Various Artists - Dogtown and Z-Boys
Reviewed by catchdubs
I was born too late to have firsthand memories of the 1970s. If I did, however, I can only hope that my personal experiences of the decade could at least be half as cool as the Dogtown and Z-Boys “O.G. Motion Picture Soundtrack” suggests. The era’s supremely pimped-out custom vans (with dragons painted on the sides! Shit yeah!) alone are enough to make a younger dude jealous, but the heavy-ass, weed smoke guitar riffs that stomp throughout this album only adds insult to injury. “Missed out” is an understatement! The Dogtown soundtrack handpicks the finest moments of pre-punk 1970s rock, straining out all the bloat and leaving nothing but ten tracks of “classic” rock in every sense of the word.

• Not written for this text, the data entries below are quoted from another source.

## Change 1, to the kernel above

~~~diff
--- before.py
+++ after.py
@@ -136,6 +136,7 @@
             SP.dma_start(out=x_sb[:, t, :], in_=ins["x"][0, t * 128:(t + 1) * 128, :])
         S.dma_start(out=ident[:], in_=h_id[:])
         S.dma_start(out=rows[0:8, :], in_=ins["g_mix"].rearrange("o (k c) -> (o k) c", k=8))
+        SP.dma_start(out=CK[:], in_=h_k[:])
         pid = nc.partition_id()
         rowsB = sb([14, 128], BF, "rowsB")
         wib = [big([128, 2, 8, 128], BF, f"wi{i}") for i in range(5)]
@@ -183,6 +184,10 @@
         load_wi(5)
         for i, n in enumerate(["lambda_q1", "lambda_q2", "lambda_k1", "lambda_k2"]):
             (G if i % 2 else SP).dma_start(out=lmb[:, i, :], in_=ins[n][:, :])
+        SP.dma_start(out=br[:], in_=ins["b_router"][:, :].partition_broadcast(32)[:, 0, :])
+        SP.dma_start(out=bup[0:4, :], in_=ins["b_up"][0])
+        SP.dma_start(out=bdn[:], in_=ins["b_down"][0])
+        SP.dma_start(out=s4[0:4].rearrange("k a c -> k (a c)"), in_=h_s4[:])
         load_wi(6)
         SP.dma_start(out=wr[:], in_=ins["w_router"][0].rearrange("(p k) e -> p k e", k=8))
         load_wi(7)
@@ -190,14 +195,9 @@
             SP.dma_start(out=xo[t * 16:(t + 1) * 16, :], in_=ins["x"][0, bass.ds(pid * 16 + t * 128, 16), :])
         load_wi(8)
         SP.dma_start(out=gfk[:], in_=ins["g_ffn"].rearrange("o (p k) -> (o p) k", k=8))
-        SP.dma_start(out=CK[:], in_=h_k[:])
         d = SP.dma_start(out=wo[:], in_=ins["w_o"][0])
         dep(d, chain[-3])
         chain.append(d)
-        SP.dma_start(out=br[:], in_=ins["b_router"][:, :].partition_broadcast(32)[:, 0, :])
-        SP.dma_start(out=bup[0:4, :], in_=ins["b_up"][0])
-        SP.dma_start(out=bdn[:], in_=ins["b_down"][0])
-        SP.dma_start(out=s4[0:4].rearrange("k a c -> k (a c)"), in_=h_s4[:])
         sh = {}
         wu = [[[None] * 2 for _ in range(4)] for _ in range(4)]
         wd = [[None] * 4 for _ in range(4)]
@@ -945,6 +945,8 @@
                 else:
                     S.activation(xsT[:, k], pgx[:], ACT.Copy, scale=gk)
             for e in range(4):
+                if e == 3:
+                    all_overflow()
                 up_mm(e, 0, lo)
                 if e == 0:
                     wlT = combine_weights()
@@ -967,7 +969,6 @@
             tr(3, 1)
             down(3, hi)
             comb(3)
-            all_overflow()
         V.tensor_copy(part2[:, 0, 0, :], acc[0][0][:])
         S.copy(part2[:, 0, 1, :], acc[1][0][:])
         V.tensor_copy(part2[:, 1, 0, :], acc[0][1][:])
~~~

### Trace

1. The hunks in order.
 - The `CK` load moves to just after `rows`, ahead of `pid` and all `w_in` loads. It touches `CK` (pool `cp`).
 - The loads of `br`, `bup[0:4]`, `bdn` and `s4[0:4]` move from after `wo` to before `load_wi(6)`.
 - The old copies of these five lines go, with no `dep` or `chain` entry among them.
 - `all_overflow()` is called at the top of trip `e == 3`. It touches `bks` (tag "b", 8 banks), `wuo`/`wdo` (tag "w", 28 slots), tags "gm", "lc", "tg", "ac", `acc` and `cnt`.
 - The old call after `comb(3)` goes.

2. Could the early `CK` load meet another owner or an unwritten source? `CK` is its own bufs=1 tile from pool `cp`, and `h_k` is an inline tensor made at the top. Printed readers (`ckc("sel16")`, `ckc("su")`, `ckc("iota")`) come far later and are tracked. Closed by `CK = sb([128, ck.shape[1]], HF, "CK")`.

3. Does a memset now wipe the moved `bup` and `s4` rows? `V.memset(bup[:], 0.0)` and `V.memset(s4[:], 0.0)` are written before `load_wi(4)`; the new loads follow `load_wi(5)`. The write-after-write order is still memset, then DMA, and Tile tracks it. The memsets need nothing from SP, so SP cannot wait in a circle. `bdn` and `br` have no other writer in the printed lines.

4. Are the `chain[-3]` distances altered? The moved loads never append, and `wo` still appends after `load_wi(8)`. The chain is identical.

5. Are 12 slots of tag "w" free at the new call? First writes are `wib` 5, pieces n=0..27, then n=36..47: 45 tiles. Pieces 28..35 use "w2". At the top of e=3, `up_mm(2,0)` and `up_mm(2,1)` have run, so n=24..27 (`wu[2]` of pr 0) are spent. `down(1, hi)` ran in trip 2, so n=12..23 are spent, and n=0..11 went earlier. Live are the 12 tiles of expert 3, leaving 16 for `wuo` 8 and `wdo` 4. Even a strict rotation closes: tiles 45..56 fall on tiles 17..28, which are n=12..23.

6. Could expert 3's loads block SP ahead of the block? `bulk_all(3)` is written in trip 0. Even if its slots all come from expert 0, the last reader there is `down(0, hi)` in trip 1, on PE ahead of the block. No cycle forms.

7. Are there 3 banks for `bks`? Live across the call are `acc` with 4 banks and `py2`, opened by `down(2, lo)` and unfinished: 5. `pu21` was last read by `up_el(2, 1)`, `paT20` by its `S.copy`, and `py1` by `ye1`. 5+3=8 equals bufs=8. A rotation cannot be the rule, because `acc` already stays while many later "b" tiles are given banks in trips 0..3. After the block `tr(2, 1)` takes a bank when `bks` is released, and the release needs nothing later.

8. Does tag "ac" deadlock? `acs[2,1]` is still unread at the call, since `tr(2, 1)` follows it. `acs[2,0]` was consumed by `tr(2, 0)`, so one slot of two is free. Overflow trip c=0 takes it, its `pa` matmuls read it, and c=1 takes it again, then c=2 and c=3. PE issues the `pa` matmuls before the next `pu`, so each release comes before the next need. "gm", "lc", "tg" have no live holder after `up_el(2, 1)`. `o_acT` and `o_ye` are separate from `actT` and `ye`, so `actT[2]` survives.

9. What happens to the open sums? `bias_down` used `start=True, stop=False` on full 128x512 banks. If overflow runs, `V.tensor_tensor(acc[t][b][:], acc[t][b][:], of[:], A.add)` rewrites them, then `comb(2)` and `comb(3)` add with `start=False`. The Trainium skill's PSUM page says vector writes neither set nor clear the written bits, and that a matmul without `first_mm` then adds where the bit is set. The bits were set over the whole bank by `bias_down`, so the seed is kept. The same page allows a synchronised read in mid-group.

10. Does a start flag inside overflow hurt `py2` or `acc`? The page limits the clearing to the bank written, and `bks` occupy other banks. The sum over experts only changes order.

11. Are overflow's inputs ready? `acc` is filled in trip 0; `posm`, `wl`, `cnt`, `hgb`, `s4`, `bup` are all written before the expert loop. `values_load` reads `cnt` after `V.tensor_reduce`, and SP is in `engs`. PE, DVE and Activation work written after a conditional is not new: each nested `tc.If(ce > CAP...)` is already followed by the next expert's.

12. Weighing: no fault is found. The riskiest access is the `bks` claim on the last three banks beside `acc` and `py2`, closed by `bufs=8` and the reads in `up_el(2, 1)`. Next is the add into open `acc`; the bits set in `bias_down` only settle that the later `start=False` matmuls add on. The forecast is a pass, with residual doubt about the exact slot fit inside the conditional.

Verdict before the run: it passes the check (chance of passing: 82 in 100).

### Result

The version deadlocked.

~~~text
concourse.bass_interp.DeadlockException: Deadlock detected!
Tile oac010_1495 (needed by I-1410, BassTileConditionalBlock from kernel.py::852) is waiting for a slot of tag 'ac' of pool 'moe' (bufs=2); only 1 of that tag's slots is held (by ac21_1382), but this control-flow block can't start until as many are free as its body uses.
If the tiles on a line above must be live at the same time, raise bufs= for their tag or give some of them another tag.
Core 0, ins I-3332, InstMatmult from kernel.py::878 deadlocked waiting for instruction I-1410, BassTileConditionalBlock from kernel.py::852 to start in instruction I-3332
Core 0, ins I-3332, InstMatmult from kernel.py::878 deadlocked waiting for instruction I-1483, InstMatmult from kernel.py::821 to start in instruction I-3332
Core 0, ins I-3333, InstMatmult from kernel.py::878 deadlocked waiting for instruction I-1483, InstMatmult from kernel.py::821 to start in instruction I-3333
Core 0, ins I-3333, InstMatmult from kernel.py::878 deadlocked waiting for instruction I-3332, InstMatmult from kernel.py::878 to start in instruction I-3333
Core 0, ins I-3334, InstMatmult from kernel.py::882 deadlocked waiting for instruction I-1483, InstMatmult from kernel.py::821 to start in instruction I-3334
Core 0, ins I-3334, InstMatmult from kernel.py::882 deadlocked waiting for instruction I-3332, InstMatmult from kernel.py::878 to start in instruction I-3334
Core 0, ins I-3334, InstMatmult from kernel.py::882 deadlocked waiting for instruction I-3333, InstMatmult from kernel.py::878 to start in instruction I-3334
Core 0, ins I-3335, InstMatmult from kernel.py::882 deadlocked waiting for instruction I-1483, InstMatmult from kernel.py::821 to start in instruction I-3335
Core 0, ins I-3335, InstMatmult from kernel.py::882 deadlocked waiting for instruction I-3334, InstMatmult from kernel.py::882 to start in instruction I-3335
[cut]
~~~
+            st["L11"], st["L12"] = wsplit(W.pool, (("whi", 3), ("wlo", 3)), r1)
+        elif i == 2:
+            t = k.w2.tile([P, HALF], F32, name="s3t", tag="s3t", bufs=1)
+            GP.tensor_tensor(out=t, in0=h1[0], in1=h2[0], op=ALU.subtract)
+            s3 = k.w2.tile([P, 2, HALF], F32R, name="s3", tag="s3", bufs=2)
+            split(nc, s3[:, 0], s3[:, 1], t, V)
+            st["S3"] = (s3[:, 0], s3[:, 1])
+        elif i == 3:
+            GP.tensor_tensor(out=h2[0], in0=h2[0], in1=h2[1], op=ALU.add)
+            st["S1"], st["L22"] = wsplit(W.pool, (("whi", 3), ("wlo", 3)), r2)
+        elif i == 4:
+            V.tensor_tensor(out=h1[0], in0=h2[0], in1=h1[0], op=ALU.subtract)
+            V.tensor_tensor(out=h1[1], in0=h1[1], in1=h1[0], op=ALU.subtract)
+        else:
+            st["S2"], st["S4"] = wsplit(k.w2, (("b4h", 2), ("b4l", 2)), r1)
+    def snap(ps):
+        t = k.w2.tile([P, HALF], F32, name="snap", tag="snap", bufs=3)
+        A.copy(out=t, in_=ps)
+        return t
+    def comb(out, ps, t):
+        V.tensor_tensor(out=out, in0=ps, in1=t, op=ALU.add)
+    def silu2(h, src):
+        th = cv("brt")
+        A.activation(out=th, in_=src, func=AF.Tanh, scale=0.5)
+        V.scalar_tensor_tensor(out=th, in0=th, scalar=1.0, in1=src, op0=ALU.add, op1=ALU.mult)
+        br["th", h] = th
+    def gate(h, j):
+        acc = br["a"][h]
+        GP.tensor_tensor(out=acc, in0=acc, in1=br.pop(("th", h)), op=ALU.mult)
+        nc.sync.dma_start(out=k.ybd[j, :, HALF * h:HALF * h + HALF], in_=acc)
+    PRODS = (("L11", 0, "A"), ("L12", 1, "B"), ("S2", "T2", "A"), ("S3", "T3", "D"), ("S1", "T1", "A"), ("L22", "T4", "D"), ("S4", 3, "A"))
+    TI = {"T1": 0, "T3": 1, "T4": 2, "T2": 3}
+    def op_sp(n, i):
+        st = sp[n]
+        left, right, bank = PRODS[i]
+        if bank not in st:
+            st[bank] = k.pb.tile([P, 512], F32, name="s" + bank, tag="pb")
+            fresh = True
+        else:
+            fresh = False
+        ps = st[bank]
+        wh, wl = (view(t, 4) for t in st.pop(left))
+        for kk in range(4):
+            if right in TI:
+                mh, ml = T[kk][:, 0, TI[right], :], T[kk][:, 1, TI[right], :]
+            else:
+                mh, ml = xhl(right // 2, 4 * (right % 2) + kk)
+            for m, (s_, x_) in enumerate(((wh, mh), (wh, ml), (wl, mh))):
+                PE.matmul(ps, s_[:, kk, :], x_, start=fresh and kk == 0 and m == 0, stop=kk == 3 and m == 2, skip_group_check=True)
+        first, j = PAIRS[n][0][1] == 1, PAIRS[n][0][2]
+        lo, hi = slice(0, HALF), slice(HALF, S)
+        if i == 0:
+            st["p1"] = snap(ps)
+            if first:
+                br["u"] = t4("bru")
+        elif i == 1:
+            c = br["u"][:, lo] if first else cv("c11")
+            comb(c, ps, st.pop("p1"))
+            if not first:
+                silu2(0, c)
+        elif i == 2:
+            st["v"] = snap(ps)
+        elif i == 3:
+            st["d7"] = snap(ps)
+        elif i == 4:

The album blazes Jimi Hendrix’s supreme “Ezy Ryder” and the James Gang’s aptly titled “Funk 49,” gets down and dirty from the legendary Iggy and the Stooges, glams up with T Rex and Alice Cooper, and even goes out on a soft note by way of Rod Stewart’s “Maggie May” (which never sounded less corny then it does closing out the disc). Surprisingly concise (10 songs, a miracle these days, proving just because you CAN fill a CD with 70+ minutes of music it doesn’t mean you should). What’s most striking about this wonderful album is how incredibly fresh it sounds. By eschewing hits and big singles for the most part (as well as songs that have been used in car commercial after car commercial), many of the songs sound as new as the day they were recorded. Just as the film aims to rekindle interest in the Dogtown team’s history as skate innovators, this CD will hopefully get a lot of folks to put down whatever flavor-of-the-month rock they’re currently listening to, and get a little more knowledge on the roots. Which - while not as cool as a custom van - is still a very good thing. [www.dogtownzboys.com]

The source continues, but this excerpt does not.